WORK REQUEST: Of all the lines in the entries below, give again exactly those starting at the line containing "13. Weighing. The" and ending at the line containing "WRITE(wd_bf_66) without proper", both ends included, and no others.

[Collected data entries]
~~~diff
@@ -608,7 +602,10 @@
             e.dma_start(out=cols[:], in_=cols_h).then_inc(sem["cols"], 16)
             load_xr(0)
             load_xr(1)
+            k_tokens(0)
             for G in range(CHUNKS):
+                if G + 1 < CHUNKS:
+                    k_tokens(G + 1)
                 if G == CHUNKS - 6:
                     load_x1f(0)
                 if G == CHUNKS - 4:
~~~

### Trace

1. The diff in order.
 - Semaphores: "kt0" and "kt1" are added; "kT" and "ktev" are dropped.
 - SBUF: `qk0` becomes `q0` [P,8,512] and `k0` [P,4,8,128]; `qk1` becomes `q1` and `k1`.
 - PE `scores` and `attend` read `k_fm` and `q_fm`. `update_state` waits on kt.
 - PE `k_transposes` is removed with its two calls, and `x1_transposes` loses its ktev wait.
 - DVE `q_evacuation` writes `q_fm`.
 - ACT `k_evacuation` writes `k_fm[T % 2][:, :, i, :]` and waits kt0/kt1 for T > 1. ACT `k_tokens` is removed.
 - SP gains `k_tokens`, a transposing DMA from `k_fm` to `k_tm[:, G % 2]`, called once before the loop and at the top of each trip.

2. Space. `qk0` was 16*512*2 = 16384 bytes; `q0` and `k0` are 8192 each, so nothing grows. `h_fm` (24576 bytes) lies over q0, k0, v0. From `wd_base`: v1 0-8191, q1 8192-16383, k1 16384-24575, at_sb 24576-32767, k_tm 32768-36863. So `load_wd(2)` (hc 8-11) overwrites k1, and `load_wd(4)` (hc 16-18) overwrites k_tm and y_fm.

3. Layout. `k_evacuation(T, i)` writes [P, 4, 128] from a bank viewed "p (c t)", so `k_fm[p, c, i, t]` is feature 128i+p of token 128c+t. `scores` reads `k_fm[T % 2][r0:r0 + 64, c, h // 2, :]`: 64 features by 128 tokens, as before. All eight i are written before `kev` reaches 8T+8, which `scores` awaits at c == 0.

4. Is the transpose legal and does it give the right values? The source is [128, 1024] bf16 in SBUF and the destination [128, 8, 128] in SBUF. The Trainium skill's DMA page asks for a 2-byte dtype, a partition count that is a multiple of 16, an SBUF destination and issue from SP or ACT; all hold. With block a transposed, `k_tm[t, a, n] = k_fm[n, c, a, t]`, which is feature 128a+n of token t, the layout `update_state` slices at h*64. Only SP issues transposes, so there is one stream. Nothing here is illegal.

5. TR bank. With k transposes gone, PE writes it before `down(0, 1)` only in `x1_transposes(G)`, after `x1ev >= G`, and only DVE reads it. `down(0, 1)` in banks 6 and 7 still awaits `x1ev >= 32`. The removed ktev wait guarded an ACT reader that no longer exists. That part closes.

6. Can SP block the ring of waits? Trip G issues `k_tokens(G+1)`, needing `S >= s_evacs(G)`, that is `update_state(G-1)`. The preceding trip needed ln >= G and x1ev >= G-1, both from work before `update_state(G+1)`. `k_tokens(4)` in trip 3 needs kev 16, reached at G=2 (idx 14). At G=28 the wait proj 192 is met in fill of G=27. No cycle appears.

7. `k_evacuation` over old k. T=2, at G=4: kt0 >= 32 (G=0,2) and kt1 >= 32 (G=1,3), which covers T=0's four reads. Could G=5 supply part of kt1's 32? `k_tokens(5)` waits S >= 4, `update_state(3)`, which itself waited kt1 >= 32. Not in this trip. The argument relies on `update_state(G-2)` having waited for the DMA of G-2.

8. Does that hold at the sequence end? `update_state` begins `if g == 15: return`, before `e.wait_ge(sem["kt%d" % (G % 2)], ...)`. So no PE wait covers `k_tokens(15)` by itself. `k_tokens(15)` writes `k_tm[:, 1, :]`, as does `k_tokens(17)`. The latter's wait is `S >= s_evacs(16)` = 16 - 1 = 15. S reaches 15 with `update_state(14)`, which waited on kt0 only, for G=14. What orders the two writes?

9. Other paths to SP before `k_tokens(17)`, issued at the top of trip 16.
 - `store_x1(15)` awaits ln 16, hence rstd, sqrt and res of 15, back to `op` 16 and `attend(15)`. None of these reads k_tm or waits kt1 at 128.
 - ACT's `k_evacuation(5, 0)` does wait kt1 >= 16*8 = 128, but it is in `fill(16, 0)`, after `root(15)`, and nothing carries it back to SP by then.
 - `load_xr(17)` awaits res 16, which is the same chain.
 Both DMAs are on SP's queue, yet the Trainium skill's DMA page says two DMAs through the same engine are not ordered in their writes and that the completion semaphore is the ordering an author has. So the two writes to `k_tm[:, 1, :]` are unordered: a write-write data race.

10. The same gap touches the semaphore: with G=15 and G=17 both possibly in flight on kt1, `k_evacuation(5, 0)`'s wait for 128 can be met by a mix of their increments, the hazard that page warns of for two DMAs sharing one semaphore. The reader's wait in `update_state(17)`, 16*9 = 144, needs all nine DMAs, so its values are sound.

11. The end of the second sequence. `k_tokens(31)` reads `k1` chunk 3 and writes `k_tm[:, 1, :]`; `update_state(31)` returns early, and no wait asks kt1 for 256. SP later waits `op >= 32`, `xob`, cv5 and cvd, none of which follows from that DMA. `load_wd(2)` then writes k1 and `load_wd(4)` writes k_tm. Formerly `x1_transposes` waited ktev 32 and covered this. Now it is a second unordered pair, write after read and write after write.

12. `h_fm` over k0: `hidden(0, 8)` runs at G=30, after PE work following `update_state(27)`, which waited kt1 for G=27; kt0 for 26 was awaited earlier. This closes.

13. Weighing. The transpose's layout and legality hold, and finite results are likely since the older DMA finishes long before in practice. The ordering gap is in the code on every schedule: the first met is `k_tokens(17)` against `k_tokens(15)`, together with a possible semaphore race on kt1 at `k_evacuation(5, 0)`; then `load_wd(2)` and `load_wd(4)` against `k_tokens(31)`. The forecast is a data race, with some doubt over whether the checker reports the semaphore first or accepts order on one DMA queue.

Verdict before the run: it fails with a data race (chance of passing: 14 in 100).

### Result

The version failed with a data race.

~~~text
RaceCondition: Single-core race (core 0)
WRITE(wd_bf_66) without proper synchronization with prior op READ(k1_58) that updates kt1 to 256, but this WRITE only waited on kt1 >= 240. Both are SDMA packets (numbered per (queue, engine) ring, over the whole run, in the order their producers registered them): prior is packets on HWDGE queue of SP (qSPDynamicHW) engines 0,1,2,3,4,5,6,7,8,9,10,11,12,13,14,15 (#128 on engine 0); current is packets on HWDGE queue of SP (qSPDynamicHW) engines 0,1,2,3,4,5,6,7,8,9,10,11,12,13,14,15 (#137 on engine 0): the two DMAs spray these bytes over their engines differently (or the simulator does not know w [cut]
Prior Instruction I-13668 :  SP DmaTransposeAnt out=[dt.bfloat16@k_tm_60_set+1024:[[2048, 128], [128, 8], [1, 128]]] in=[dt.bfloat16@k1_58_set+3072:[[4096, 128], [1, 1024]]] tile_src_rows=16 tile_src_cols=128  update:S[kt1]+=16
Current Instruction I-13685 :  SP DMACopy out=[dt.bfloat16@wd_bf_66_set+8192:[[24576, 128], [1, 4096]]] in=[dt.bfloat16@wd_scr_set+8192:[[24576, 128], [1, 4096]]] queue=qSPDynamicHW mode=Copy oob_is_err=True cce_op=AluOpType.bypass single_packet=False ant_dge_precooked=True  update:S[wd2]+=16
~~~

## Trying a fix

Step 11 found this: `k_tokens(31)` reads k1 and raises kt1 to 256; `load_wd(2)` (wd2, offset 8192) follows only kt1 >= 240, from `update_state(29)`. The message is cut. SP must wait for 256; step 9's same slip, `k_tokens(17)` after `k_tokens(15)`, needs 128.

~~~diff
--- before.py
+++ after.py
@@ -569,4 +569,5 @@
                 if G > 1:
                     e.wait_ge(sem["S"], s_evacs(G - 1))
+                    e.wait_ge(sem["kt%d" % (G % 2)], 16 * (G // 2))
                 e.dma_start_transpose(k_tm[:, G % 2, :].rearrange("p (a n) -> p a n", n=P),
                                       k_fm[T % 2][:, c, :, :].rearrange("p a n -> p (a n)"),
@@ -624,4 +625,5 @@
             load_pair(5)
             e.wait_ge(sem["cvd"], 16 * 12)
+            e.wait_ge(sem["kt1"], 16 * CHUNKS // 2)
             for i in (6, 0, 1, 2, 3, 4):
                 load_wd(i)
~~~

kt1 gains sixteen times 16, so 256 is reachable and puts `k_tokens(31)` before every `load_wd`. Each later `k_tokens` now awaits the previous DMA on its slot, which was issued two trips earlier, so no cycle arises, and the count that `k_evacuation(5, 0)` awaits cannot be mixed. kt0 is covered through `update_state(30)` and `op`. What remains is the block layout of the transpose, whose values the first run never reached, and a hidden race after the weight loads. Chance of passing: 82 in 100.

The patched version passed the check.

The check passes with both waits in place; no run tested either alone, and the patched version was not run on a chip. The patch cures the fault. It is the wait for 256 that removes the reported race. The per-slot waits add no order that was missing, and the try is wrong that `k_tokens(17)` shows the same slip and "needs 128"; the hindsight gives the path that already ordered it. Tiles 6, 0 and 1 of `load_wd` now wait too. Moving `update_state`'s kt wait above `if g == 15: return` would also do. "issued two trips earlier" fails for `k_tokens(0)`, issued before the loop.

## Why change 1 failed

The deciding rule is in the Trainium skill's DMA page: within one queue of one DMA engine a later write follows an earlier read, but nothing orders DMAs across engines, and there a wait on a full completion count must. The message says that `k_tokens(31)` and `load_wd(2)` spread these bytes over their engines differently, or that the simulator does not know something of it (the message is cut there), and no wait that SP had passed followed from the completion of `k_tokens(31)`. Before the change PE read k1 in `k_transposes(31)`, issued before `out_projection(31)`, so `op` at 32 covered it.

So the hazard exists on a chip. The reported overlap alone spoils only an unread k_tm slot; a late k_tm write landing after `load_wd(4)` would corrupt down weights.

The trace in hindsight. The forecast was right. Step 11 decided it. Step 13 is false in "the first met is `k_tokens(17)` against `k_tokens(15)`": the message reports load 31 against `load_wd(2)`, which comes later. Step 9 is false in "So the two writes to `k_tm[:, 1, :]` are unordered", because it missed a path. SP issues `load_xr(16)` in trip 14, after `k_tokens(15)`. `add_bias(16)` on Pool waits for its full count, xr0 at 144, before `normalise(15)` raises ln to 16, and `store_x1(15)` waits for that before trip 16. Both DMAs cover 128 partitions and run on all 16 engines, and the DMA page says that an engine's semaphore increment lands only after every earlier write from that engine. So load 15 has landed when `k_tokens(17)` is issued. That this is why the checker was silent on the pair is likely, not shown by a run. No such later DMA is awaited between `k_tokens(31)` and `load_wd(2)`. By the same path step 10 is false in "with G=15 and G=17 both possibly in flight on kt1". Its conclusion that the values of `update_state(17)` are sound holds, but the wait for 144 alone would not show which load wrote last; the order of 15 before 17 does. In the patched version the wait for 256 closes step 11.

RESPONSE BELOW:
13. Weighing. The transpose's layout and legality hold, and finite results are likely since the older DMA finishes long before in practice. The ordering gap is in the code on every schedule: the first met is `k_tokens(17)` against `k_tokens(15)`, together with a possible semaphore race on kt1 at `k_evacuation(5, 0)`; then `load_wd(2)` and `load_wd(4)` against `k_tokens(31)`. The forecast is a data race, with some doubt over whether the checker reports the semaphore first or accepts order on one DMA queue.

Verdict before the run: it fails with a data race (chance of passing: 14 in 100).

### Result

The version failed with a data race.

~~~text
RaceCondition: Single-core race (core 0)
WRITE(wd_bf_66) without proper synchronization with prior op READ(k1_58) that updates kt1 to 256, but this WRITE only waited on kt1 >= 240. Both are SDMA packets (numbered per (queue, engine) ring, over the whole run, in the order their producers registered them): prior is packets on HWDGE queue of SP (qSPDynamicHW) engines 0,1,2,3,4,5,6,7,8,9,10,11,12,13,14,15 (#128 on engine 0); current is packets on HWDGE queue of SP (qSPDynamicHW) engines 0,1,2,3,4,5,6,7,8,9,10,11,12,13,14,15 (#137 on engine 0): the two DMAs spray these bytes over their engines differently (or the simulator does not know w [cut]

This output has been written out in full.